How Mnem-O-matic Works
Once the basic version was working, I started reaching for it in ways I hadn't planned. Storing the outcome of a tricky debugging session. Creating and saving summaries from documentation, even ideas for a novel and the contents of my pantry. I found myself even saving some chats I had with my local LLM while watching TV in the evenings. Sometimes my local 8B model gets me just right - Saved.
The more I used it, the clearer the shape of what it needed to be: not just personal memory, but a shared memory layer. Something a whole team could connect their AI tools to. Proper namespacing to keep project knowledge separate from global knowledge. Authentication for LAN deployments. Enough robustness to survive concurrent writes without quietly corrupting itself.
Performance Optimizations and Design Decisions
I started hardening it. Proper input validation. A concurrency model built on SQLite's WAL mode with per-thread connections. Bearer token auth. A Caddy reverse proxy for TLS on LAN setups. An optimized Docker build that quantizes the embedding model from FP32 to INT8 at build time, shrinking it from 80 MB to 20 MB and speeding up inference by 2–3X.
Core Data Types
The project became Mnem-O-matic. It took me longer to land on a name than to build the whole thing! That's embarrassing and also completely true — a shared memory layer for LLMs, exposed as an MCP server.
Three content types, because not everything is the same kind of thing:
Documents
Reference material, validated snippets, specs, configs. Solid, long-form, trusted.
Knowledge
Discrete facts and decisions.
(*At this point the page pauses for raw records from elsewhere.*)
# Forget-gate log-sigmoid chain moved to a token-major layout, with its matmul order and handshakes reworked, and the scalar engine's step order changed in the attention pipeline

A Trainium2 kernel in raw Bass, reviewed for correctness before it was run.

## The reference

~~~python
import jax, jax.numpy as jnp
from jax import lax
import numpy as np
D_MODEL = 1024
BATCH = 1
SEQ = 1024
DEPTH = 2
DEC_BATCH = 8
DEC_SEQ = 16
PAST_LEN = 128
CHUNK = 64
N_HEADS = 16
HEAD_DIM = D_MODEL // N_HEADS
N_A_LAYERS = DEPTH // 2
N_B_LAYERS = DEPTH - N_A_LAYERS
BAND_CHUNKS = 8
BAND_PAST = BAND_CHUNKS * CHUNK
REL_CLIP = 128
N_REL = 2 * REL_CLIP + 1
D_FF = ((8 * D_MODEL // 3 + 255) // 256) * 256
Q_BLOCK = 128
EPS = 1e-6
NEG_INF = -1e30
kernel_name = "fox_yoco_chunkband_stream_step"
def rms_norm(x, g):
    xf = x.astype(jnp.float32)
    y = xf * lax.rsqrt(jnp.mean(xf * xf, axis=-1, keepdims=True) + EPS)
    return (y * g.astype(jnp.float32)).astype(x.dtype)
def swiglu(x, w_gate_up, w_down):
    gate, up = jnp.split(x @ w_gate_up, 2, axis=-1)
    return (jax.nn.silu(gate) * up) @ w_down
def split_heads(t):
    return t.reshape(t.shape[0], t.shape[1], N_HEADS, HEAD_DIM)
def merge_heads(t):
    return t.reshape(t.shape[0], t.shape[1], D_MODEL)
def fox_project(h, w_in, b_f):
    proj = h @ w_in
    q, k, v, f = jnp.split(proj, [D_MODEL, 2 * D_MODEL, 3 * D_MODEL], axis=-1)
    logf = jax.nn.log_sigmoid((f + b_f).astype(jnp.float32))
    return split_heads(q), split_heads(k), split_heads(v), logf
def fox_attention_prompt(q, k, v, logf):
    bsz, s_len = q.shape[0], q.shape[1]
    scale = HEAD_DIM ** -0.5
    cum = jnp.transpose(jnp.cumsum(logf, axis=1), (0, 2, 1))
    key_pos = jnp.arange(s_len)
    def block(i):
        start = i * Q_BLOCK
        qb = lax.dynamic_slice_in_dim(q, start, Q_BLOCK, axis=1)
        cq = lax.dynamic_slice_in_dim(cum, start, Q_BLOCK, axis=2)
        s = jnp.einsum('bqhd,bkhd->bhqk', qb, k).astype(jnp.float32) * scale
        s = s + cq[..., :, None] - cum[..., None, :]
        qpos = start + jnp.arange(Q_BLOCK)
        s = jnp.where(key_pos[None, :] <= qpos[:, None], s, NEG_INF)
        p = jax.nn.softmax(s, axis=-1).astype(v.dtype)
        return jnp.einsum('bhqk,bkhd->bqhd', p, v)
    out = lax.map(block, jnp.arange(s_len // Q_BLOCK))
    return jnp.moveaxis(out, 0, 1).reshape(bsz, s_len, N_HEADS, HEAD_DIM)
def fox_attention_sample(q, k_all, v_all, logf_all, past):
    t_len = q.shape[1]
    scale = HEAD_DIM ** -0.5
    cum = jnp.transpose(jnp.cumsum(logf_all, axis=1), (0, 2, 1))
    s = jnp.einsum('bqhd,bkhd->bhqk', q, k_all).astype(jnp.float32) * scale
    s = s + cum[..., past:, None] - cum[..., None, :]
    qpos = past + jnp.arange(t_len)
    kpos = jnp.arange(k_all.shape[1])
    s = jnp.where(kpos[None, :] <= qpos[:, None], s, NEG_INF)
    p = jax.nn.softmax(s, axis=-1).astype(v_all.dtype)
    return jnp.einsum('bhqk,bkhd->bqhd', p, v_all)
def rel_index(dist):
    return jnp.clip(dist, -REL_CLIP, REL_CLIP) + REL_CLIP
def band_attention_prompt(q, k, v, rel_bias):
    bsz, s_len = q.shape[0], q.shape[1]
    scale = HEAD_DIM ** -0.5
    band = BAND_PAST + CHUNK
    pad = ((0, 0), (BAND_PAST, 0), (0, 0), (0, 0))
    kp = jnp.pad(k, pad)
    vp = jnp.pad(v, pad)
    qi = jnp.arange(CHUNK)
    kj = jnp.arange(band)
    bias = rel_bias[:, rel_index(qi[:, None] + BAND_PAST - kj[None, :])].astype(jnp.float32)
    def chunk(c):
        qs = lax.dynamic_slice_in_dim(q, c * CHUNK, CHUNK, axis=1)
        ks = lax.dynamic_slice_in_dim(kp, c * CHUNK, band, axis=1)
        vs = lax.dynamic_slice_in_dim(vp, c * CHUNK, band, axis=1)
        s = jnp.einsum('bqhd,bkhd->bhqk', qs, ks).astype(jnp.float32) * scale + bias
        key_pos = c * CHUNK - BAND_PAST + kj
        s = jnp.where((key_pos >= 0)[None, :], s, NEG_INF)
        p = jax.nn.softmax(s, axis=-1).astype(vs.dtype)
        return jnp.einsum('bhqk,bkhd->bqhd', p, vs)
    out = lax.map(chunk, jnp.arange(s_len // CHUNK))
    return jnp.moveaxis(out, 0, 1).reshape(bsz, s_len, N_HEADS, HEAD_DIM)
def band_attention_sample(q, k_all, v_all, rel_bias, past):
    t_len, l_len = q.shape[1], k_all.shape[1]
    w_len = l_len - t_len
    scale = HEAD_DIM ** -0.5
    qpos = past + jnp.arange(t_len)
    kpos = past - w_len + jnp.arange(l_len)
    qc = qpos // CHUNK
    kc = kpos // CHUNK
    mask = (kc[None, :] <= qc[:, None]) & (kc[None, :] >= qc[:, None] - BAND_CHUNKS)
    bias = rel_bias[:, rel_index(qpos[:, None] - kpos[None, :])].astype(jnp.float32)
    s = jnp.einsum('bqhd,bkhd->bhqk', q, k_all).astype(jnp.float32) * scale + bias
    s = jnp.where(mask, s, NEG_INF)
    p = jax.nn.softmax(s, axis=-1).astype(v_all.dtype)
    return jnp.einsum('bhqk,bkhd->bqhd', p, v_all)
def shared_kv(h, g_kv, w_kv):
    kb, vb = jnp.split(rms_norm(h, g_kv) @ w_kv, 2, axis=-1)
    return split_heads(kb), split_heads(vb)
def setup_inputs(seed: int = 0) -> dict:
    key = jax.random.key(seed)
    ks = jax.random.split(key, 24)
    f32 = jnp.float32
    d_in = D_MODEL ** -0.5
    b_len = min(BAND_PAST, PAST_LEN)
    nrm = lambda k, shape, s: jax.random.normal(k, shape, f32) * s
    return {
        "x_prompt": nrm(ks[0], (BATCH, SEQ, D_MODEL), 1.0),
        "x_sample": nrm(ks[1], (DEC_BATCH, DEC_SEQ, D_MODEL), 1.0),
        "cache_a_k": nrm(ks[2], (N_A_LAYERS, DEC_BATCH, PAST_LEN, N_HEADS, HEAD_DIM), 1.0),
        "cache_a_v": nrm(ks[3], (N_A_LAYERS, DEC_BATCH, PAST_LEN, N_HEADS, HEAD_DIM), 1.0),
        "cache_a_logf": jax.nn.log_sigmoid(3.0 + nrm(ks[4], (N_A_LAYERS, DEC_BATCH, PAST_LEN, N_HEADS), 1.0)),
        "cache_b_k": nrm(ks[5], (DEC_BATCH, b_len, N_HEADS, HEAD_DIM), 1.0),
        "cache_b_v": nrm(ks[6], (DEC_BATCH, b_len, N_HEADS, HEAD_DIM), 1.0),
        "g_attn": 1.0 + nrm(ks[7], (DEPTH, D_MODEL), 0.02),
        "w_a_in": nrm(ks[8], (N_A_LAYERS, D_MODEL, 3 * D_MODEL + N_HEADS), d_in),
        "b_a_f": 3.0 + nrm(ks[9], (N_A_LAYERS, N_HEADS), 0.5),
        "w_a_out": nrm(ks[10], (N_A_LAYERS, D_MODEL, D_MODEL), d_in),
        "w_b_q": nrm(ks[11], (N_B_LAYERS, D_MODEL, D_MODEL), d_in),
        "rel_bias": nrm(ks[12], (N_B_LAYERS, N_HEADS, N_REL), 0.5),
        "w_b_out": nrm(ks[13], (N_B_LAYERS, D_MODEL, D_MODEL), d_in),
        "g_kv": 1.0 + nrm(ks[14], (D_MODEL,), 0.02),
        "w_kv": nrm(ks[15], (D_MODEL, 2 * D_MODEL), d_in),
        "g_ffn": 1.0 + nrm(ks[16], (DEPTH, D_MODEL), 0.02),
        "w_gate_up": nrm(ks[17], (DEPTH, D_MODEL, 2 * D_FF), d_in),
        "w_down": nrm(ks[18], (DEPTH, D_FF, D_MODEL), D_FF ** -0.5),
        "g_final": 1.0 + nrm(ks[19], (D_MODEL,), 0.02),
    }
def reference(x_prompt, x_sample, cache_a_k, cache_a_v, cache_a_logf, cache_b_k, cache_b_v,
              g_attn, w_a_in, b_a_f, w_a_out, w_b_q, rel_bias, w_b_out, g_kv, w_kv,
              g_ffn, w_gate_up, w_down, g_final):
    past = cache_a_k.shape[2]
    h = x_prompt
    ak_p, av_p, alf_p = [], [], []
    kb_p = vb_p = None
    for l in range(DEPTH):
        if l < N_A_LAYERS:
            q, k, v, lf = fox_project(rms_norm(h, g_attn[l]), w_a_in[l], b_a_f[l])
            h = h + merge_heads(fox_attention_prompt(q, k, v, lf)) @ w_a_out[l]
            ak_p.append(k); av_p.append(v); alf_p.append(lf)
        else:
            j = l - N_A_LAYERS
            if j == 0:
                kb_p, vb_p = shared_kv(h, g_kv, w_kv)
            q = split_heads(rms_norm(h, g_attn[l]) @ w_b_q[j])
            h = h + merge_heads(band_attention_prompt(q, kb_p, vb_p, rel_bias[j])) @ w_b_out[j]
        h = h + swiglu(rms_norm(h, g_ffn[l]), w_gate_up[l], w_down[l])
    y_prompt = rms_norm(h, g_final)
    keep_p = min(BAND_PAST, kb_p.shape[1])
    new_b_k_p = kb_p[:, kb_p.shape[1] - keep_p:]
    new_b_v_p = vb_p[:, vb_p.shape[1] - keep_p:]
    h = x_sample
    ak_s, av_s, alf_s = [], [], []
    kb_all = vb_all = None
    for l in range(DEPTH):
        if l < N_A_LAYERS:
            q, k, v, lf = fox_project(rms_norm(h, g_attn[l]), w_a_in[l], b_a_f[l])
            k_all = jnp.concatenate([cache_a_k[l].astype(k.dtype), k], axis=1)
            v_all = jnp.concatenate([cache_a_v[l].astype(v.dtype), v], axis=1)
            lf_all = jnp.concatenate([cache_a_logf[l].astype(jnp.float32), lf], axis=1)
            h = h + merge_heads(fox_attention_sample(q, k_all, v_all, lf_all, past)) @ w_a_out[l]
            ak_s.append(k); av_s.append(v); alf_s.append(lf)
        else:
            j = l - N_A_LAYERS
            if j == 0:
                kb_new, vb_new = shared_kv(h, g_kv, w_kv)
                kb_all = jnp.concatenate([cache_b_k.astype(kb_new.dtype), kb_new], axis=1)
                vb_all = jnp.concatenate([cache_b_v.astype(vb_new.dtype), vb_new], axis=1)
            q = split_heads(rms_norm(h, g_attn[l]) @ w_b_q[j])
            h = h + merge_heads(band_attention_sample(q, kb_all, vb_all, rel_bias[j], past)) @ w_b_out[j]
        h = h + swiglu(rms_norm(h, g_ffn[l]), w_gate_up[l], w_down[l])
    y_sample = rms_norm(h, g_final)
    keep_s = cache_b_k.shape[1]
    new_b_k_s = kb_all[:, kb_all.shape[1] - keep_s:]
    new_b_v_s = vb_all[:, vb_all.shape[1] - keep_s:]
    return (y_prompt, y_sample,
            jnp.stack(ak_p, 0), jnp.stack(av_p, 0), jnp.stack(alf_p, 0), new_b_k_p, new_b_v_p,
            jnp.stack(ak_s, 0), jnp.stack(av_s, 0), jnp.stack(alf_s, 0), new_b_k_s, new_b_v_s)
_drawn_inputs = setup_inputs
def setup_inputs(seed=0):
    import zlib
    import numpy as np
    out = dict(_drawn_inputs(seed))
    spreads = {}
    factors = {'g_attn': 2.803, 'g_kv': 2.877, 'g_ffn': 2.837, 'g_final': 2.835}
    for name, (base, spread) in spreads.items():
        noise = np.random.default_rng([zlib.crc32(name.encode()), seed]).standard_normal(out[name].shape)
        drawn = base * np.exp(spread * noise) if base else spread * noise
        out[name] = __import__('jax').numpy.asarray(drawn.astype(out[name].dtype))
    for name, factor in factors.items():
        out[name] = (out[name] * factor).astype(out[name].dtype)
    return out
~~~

Atomic, query-able.
Notes
Quick thoughts, ideas, transcripts, informal observations, things that don't fit neatly anywhere else - grocery list?
All three support namespaces, tags and metadata. Everything is searchable. The hybrid search blends keyword and semantic results — a query for "authentication" surfaces entries about "login tokens" even without lexical overlap.
The embedding stack is fully self-contained. The image bundles a quantized ONNX version of all-MiniLM-L6-v2 — small, fast, runs on CPU, no GPU required, no PyTorch, no external API calls. If you're already running models locally via Ollama or something similar, the lite image can delegate to those and comes in under 120 MB.
The database is one file. Your entire knowledge base lives in a single `.db` file. Copy it to back it up. Move it between machines. Open it with any SQLite client. Send it via email if you're feeling retro. This is intentional. I wanted easy deployment, easy backup, easy everything. If you want Postgres, fork it and go wild.
Why I Open-Sourced Mnem-O-matic
At some point the question shifted from is this useful to is this useful enough to share? The answer was yes.
It's open source under Apache 2.0. Run it locally with Docker. Connect Claude Code, Copilot, Mistral or any MCP-compatible client. Your data stays on your machine. Here’s the repo if you want to try it.
What This Tool Does Not Do
Mnem-O-matic solves one specific problem well. It is not a general-purpose knowledge management system, not a RAG pipeline for large document collections, and not a replacement for documentation. The content limits are intentional. This is a memory store for LLMs, not a document database.
It also doesn't solve the harder problem of knowing when and what to remember. That's a prompting and workflow problem that a storage layer can't fix. The infrastructure is here, but using it well still requires practice.
Wrapping Up
The goldfish is still there but now it has a place to remember things. You just have to decide what’s worth keeping.
I wanted to pit the AIs against each other. See who covered the other's blind spots. Seemed clever at the time. Seems clever now.